In practice, the level at which you get all four is quite coarse, much coarser than it seems most people on this list think.
I wasn't intending to just say "just do it," but rather, is it "good enough." As I mentioned in another email on this topic, right now there is only one person in the world who can work on the problem. Sure, we can leave drive-by comments and our own experiences/opinions here and on github, but ultimately, the knowledge of how it works and how it can be improved exists solely within one (or thereabouts) person's brain; on the entire planet.
This is sort-of how when we write software, we try to keep small PRs. Small PRs can be reviewed quickly and merged. Other developers on the team can start interacting with the code, even if the feature that it pertains to is incomplete. From that point forward, other developers can improve that code, separately from the person who is working on the feature. The knowledge of how it works is shared and people with different perspectives and experiences can make it better.
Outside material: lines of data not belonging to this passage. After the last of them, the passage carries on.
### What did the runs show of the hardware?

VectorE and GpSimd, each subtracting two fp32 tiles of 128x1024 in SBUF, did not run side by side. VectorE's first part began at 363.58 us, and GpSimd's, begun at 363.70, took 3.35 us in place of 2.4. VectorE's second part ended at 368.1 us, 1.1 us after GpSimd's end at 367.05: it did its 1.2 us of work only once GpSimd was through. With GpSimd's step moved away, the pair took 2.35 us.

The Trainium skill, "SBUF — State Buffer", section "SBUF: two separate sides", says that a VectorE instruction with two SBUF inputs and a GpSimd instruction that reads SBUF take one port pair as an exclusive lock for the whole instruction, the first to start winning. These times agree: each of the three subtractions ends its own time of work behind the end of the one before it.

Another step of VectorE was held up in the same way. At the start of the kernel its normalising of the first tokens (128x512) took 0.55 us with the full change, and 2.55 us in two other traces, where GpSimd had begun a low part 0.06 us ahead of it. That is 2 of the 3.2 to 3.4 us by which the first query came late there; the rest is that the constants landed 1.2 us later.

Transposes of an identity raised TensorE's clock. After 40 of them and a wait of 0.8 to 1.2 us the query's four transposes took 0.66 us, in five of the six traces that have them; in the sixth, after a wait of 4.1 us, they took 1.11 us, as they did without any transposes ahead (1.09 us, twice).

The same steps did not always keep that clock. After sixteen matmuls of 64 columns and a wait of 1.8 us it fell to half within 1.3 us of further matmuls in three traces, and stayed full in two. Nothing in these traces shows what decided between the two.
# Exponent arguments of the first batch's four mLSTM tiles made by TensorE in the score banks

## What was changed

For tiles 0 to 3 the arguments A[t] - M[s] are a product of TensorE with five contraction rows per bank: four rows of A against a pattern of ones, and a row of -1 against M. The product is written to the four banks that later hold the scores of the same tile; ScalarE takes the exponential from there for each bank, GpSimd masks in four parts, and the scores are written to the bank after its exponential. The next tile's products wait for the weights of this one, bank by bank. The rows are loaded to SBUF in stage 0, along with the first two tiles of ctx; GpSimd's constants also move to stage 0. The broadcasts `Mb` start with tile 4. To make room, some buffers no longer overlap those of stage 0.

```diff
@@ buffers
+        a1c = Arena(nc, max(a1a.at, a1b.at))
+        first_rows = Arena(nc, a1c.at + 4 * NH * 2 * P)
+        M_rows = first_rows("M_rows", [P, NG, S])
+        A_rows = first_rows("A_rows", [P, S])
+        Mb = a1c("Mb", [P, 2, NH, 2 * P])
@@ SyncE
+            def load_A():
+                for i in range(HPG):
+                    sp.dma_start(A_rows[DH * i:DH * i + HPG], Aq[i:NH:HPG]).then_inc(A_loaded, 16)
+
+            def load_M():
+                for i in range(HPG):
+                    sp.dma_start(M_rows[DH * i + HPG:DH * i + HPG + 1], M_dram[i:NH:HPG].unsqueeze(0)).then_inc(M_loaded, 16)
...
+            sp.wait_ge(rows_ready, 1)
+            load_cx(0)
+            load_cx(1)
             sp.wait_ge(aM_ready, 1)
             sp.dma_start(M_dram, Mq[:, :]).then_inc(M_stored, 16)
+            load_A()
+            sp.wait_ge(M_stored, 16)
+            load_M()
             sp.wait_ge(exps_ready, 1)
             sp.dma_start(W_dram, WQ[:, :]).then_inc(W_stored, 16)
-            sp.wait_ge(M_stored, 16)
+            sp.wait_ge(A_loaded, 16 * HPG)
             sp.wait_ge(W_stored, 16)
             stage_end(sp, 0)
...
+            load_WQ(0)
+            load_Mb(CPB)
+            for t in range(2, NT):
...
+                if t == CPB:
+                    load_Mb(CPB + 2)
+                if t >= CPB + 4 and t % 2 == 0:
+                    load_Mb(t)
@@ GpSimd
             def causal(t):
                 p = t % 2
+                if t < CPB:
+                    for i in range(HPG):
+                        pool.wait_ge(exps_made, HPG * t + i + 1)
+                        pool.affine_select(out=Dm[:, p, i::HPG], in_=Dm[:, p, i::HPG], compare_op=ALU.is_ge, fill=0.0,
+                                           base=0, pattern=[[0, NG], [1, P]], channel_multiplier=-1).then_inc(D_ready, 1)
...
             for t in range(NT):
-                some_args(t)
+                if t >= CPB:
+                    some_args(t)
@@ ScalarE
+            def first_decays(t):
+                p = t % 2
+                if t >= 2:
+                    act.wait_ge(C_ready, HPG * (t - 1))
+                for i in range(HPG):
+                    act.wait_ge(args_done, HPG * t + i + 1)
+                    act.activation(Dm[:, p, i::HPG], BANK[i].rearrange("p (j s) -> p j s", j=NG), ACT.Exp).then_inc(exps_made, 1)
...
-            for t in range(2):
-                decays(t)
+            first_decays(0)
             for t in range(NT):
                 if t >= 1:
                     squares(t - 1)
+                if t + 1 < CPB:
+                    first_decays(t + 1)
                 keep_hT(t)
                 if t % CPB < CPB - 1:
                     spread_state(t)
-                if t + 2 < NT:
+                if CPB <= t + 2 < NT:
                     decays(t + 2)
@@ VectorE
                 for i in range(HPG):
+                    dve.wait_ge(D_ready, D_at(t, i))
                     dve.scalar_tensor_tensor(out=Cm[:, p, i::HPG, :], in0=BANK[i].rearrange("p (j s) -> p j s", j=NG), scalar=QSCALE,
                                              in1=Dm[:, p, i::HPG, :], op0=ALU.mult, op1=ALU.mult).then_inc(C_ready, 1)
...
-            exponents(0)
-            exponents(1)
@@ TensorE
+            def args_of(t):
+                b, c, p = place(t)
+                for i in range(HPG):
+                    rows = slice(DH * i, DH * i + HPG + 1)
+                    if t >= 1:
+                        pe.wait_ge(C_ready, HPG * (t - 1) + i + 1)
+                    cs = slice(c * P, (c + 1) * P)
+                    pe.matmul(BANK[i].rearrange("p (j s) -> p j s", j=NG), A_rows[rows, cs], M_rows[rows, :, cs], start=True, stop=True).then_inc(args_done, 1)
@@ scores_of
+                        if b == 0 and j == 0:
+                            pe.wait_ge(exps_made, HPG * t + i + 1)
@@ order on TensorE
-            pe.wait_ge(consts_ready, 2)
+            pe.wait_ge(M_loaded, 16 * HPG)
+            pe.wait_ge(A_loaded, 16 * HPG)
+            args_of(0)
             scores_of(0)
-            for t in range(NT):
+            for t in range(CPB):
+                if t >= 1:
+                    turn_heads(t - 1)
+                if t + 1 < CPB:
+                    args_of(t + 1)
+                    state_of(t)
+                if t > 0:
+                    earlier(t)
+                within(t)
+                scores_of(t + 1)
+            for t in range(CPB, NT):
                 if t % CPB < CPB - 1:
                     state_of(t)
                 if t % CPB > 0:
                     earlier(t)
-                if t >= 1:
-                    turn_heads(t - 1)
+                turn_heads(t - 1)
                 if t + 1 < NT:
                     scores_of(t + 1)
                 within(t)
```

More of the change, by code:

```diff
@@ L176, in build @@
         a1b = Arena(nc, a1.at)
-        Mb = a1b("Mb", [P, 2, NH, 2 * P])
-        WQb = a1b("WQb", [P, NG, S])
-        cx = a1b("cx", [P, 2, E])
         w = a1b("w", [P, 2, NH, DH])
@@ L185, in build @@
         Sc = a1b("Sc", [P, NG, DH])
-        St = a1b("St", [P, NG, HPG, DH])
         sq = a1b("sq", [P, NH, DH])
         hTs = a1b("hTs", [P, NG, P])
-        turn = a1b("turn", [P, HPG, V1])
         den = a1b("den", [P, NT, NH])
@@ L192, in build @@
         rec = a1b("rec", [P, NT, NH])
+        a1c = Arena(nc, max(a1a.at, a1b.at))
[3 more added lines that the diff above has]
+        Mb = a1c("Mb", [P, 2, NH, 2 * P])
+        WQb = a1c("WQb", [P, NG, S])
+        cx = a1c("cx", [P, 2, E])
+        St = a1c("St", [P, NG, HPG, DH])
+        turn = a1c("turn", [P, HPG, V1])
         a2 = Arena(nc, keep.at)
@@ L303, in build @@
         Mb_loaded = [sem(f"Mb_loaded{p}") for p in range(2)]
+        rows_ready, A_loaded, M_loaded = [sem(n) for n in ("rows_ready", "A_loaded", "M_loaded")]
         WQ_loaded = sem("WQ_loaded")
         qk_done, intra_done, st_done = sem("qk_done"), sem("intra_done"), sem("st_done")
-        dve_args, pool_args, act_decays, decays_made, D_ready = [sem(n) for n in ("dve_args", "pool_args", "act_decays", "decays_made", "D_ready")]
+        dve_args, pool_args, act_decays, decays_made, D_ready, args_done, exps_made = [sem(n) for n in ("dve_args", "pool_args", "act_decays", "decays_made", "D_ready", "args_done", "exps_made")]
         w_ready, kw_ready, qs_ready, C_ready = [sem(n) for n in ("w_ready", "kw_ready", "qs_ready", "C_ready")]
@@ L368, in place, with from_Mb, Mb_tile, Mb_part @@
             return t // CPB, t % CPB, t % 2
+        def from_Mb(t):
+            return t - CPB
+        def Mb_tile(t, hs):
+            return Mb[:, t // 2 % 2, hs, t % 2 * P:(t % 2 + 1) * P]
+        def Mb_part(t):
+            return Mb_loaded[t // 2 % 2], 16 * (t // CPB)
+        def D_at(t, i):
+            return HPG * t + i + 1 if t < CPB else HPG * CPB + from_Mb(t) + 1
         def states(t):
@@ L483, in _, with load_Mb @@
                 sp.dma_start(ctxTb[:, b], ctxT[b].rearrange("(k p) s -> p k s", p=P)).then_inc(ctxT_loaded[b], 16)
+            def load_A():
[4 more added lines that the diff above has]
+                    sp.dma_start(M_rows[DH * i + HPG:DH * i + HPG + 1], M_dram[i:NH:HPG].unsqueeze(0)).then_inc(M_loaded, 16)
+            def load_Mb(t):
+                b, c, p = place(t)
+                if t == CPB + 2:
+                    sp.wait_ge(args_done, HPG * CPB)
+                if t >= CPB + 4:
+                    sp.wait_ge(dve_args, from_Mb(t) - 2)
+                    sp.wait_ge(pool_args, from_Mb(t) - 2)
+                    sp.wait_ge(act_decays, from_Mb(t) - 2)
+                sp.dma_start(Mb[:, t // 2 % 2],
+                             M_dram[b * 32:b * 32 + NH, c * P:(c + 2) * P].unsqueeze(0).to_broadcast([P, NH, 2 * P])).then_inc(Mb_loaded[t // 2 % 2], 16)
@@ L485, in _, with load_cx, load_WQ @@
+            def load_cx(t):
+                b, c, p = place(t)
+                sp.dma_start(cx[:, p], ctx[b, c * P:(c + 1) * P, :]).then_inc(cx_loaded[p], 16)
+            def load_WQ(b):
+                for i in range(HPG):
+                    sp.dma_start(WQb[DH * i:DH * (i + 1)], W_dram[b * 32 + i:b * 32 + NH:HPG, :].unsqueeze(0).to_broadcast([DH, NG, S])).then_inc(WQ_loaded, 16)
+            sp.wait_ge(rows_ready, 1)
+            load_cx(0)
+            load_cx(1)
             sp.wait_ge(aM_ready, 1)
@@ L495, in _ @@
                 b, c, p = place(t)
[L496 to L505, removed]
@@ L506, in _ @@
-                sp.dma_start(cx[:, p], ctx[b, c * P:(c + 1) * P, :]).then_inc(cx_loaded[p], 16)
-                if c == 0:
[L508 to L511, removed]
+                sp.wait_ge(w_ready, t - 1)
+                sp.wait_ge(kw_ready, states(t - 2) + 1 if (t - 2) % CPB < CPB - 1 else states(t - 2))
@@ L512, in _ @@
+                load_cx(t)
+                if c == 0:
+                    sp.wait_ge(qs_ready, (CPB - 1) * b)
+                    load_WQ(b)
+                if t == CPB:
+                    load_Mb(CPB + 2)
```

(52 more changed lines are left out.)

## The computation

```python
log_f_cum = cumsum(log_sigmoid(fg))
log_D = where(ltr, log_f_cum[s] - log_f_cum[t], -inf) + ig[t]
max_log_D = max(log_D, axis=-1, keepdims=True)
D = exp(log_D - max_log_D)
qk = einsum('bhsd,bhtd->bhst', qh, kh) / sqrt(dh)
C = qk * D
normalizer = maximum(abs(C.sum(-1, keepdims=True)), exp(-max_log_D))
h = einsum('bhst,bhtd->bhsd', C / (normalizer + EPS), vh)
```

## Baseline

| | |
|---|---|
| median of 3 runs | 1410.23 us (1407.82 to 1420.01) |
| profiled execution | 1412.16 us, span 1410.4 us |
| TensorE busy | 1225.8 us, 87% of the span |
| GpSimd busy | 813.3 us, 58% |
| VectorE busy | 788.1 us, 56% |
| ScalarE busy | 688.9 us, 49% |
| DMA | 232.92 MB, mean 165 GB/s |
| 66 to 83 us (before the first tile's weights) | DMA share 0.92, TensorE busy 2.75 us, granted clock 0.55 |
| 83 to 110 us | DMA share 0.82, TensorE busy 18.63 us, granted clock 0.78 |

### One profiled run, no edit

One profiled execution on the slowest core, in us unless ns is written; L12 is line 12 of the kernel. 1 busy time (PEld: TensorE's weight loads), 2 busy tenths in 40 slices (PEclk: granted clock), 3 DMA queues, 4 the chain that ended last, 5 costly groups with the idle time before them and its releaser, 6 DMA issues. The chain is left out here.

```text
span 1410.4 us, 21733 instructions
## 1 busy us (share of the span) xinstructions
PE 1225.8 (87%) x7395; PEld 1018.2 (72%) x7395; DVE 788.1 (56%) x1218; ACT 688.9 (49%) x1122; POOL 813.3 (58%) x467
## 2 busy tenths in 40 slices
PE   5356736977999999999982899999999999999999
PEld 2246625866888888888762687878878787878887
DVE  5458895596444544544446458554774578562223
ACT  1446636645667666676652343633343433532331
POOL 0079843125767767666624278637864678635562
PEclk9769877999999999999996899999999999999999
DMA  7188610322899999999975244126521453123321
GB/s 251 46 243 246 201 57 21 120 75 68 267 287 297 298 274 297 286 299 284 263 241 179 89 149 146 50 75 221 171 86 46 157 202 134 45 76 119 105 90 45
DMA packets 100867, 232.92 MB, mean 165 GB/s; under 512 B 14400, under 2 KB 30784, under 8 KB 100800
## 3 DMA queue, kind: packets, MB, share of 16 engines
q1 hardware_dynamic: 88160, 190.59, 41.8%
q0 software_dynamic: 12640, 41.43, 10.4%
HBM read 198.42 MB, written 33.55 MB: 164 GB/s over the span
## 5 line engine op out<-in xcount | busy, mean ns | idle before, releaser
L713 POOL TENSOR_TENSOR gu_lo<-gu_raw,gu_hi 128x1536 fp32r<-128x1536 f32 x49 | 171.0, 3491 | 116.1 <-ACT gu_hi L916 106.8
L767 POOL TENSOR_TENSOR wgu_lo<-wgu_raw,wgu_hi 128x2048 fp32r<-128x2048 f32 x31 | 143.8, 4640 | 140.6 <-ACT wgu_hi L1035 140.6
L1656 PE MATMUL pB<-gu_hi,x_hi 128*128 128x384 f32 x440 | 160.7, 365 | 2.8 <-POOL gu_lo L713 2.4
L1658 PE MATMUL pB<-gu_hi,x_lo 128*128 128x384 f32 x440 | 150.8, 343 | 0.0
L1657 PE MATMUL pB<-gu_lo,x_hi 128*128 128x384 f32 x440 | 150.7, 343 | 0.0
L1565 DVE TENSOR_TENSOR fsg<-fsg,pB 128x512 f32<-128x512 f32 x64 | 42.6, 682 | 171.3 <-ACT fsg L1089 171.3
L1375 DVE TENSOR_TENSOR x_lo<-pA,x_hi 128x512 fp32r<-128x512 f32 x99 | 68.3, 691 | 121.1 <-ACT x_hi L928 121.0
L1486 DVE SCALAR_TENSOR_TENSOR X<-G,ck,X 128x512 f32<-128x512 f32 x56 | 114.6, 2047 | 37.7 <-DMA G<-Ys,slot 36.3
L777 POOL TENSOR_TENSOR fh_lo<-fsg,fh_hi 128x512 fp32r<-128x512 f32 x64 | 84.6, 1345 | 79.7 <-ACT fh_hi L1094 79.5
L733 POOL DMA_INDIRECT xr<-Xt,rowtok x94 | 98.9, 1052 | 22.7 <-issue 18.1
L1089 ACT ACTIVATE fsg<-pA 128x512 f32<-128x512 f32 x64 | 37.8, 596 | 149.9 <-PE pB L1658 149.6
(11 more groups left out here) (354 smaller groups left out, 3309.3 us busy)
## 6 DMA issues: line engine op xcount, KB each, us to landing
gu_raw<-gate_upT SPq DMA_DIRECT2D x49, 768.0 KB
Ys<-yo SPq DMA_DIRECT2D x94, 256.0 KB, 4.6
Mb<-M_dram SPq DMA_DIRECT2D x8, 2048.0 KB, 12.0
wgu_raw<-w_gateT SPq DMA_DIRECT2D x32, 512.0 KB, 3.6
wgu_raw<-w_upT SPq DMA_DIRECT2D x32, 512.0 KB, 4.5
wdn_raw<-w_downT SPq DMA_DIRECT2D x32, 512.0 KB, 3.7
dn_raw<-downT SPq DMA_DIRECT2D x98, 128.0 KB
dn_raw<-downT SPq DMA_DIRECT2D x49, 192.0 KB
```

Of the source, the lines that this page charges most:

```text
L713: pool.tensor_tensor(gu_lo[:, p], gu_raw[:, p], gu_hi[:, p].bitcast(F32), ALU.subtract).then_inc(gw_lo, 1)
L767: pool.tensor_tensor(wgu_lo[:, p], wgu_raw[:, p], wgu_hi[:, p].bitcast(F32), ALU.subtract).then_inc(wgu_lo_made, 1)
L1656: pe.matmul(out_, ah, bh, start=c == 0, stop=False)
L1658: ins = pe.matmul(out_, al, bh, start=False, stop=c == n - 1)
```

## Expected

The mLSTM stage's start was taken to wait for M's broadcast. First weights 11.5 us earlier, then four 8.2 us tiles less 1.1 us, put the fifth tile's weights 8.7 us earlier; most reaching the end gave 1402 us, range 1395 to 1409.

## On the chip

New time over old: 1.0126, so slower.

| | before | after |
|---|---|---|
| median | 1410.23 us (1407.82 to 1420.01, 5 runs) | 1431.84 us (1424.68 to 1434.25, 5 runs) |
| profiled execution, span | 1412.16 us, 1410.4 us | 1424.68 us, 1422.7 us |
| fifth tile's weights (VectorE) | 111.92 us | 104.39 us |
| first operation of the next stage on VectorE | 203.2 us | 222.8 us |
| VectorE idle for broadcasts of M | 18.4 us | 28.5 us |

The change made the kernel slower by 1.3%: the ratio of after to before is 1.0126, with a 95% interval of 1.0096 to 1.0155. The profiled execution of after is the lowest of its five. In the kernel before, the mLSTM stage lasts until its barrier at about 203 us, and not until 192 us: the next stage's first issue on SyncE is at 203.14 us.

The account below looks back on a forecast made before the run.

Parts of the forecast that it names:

Examples of where we have done that:
Enums. The initial Enum RFC is part one of at least 3 steps. Step 2 is pattern matching, Step 3 is ADTs/tagged unions. Those are still coming, but all three were spec'ed out in advance (1), we're fairly confident that the enum design will play nice with tagged unions (2), and enums step 1 has very clearly been hugely positive for the language (3, 4).
Property hooks and aviz. These were designed together. They were originally a single planning document, way back in Nikita's original RFC. After effectively doing all the design work of both together, we split up the implementations to make them easier. Hooks was still a large RFC, but that was after we split things up. That meant we had a clear picture of how the two would fit together (1, 2), either RFC on its own would have been beneficial to the language even if they're better together (2, 3), and both were substantial tasks in themselves (4).
Gina's ongoing campaign to make PHP's type juggling have some passing resemblance to logic.
With generics, the syntax isn't the hard part. The hard part is type inference, or accepting that generic-using code will just be extraordinarily verbose and clumsy. There is (as I understand from Arnaud, who again can correct me if I'm wrong) not a huge amount of difference in effort between supporting only Foo<Bar> and supporting Foo<Bar<Baz>>. The nesting isn't the hard part. The hard part is not having to type Foo<Bar> 4 times across 2 files every time you do something with generics. If that can be resolved satisfactorily (and performantly), then the road map to reified generics is reasonably visible.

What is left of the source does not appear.